En dépit d’un regain d’intérêt lors du Covid à la faveur de la suspension des échanges commerciaux, le bois local – la valorisation des massifs forestiers à l’échelle régionale – reste largement sous-utilisé dans le secteur du bâtiment et de l’aménagement en France. Des arbres autrefois valorisés en bois d’œuvre pour la construction et l’ameublement sont engloutis dans la filière bois-énergie, quand leurs troncs ne sont pas exportés tels quels, pour être transformés ailleurs. Le cercle est vicieux : fermeture des scieries, inadaptation des outils et des savoir-faire de transformation, homogénéisation des peuplements, etc.

Un dossier de Christophe Tréhet, pour le 18ème numéro de la revue Sesame (décembre 2025)

« A gauche, là, vous voyez les frumes [NDLR : les troncs coupés], au fond, la scierie où elles sont apportées en fonction des commandes et, après, les produits ressortent à droite pour le stockage avant livraison. » Le visiteur de la scierie Sefob, à Saint-Maclou dans l’Eure, est accueilli par ces explications face aux poteaux, lisses, montants d’ossature, lames de bardage et de terrasse et autres lambourdes alignés dans le vaste espace dédié.
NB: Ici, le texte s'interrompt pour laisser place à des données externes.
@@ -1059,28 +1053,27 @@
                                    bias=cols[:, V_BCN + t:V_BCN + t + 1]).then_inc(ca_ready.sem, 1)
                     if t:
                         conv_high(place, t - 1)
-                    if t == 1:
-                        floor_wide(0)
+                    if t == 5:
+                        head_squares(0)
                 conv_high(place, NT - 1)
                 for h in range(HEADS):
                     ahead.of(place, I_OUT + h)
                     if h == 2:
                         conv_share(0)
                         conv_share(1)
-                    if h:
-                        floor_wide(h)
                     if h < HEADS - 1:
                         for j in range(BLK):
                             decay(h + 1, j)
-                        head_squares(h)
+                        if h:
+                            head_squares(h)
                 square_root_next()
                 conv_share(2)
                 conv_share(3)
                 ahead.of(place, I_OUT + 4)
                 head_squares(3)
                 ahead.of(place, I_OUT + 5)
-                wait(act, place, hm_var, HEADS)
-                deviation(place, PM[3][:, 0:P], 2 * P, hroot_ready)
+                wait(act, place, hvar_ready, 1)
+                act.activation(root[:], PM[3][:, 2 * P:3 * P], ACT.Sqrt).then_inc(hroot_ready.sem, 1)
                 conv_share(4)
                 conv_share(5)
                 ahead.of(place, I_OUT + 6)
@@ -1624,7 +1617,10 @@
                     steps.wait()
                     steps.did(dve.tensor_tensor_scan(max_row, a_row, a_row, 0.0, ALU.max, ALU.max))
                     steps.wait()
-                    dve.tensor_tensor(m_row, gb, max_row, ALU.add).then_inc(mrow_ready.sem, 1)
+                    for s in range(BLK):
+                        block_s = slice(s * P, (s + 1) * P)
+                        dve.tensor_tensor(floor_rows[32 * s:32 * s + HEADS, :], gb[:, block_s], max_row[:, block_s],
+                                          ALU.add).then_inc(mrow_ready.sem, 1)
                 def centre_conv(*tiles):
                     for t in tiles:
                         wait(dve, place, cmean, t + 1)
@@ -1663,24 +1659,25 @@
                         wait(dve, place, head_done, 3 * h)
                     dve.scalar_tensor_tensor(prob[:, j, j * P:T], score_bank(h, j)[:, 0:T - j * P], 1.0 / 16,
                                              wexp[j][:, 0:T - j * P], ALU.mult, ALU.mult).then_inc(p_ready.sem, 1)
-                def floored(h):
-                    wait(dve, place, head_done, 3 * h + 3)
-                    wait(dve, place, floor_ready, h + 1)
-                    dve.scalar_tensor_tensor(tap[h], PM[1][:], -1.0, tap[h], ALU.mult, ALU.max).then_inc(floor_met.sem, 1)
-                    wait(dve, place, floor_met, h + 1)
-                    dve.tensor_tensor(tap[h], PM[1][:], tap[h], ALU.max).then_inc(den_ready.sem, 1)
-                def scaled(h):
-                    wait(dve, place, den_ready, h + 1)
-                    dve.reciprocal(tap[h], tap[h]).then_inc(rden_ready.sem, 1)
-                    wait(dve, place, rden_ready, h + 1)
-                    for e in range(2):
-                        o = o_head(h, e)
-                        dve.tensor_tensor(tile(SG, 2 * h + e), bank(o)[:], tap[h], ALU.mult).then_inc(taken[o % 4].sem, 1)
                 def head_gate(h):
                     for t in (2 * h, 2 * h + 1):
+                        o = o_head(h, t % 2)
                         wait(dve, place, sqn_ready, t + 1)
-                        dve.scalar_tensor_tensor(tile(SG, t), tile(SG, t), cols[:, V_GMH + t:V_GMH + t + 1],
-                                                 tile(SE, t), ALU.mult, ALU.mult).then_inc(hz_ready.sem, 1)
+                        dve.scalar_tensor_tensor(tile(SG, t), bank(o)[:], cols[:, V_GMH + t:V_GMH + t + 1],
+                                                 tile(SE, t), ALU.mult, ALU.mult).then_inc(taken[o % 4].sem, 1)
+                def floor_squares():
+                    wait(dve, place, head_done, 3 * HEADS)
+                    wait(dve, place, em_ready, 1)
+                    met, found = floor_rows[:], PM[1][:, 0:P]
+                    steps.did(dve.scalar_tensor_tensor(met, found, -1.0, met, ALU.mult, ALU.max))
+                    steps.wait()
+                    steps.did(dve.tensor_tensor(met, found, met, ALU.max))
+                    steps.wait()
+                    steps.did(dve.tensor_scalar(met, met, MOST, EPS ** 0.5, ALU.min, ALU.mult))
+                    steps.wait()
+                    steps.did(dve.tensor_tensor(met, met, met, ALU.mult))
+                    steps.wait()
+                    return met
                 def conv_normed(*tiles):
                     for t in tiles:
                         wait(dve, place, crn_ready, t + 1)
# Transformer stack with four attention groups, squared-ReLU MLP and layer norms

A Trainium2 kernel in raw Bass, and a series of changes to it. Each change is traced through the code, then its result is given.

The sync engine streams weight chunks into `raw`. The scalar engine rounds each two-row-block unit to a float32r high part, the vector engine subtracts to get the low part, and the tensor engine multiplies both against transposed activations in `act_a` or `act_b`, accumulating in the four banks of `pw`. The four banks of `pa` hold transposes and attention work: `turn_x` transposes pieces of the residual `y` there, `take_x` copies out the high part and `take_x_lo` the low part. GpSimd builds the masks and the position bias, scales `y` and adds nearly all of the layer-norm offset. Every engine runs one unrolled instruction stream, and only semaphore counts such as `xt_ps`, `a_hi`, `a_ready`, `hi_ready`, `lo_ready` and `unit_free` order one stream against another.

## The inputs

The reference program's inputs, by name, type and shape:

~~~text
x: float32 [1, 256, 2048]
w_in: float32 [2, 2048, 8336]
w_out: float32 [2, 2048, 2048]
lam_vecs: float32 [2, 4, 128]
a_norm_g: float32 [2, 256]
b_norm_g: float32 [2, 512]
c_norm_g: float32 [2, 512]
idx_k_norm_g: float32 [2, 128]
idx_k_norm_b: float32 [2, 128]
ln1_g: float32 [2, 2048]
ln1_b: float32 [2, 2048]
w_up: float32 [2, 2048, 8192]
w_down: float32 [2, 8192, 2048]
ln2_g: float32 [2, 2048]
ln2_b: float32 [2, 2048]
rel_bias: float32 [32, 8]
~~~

Créée en 1962 par son grand-père, l’entreprise que gère aujourd’hui Patrice Gastebois est l’une des plus importantes pour l’exploitation et la transformation des résineux dans le Nord-Ouest, lesquels n’occupent pourtant que 15 % du volume de bois sur pied. C’est que les conifères, à l’inverse des feuillus, sont très majoritaires dans la construction, avec une espèce qui gagne en notoriété, le pin de Douglas : « Les volumes accessibles de cette essence ont explosé car les arbres plantés dans les années 1960 et 1970 sont arrivés à maturité, explique Patrice Gastebois. Du fait de ses qualités mécaniques et de sa résistance naturelle aux insectes et aux champignons, la demande a augmenté, notamment avec l’essor de l’ossature bois comme technique de construction. »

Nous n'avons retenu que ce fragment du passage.